I definitely will have a better financial situation returning to college when I'm older, especially with a hopeful military aspiration.



A day out on the town: Expenses

I wanted to document how I spend money, because I think that stuff is valuable for other's that are trying to get a picture of how this stuff works in other's lives.

I've needed some computer adapters as well as a set of desktop speakers. I ordered both off Amazon, but the package was lost and I got refunded. This was some sort of destiny moment. I unironically believe I hardcore manifest some sort of frugal money-attracting energy- and I've never read or obeyed any of those woo-woo guides that help you with the "law of attraction" or anything like that. Maybe I'm just opportunistic. Ideas about this are welcome.

I got the Robinhood spending card purely because it offers 6% back at Dell as well as rounding up your charges and making a random bonus on the round-up. It doesn't have any annual fees, minimum balance etc.
They offered the exact same adapters and speakers for a lower price, and one on sale!
So I ordered them, but the order was dropped!

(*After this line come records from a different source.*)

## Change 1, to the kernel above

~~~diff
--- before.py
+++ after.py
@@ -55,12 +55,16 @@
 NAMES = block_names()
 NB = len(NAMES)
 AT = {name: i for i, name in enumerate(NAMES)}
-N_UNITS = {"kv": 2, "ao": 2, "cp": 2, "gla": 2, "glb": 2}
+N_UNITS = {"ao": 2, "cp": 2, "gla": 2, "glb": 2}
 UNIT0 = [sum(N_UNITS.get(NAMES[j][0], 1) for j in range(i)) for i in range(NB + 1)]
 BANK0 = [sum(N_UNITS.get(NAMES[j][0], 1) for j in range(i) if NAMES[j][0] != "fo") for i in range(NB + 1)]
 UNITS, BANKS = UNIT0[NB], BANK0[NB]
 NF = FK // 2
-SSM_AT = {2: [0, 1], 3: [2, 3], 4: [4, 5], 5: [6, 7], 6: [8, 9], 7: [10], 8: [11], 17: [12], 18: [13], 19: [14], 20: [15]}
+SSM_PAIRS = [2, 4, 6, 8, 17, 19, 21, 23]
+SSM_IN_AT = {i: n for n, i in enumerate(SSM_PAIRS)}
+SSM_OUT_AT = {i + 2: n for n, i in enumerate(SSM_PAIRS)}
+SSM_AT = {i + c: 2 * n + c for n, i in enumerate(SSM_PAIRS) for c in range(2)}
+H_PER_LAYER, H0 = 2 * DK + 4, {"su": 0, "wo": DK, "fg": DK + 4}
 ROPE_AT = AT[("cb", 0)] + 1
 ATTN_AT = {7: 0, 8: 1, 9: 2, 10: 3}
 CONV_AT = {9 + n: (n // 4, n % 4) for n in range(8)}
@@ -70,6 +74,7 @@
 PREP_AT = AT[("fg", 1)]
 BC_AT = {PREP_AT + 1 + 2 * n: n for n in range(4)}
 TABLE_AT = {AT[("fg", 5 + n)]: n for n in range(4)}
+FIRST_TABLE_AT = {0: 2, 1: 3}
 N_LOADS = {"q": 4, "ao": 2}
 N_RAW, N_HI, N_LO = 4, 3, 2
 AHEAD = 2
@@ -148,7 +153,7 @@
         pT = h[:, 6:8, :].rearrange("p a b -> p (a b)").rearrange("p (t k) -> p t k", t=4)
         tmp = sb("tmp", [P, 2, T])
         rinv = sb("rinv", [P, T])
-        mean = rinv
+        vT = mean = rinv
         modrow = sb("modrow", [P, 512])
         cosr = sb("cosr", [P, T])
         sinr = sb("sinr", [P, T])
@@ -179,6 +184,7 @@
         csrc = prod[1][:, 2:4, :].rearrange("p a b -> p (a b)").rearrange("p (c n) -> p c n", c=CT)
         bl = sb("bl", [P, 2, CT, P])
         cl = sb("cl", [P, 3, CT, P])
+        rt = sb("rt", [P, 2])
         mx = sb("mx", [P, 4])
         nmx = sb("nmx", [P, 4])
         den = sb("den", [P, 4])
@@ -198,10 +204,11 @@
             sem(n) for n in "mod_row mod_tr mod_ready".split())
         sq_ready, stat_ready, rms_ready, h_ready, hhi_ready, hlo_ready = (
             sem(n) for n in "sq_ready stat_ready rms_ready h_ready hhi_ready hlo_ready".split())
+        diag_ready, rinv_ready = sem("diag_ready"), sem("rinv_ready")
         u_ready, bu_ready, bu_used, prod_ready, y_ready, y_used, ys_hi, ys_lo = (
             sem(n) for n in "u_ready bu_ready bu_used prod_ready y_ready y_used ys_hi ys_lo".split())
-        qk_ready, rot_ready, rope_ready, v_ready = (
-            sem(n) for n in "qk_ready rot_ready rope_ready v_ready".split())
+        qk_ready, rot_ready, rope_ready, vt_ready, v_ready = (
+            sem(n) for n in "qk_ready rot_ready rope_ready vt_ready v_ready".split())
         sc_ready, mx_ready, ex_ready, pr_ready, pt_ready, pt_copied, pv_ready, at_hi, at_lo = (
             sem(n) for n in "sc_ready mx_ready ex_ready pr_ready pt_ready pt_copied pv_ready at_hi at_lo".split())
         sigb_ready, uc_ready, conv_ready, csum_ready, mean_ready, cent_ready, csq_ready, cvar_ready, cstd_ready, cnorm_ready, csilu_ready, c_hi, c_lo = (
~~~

Turns out I started loading the card with money, but the deposit hadn't gone through yet! So I had to wait 24hrs for them to try to process payment again.

In this time, I walked all over downtown today to the little stores. In a thrift store, I found a set of speakers just like I wanted. The price? 2 dollars! So I canceled the Dell order for one!

Isn't that just something? I went from paying about 40 bucks for these items, to probably 20 (still need to order a wifi adapter.) Of course, if the speakers go kaput tomorrow, it'll be a waste of my money, but even if they only last half as long, that's still a much better value than the 20 dollar speakers.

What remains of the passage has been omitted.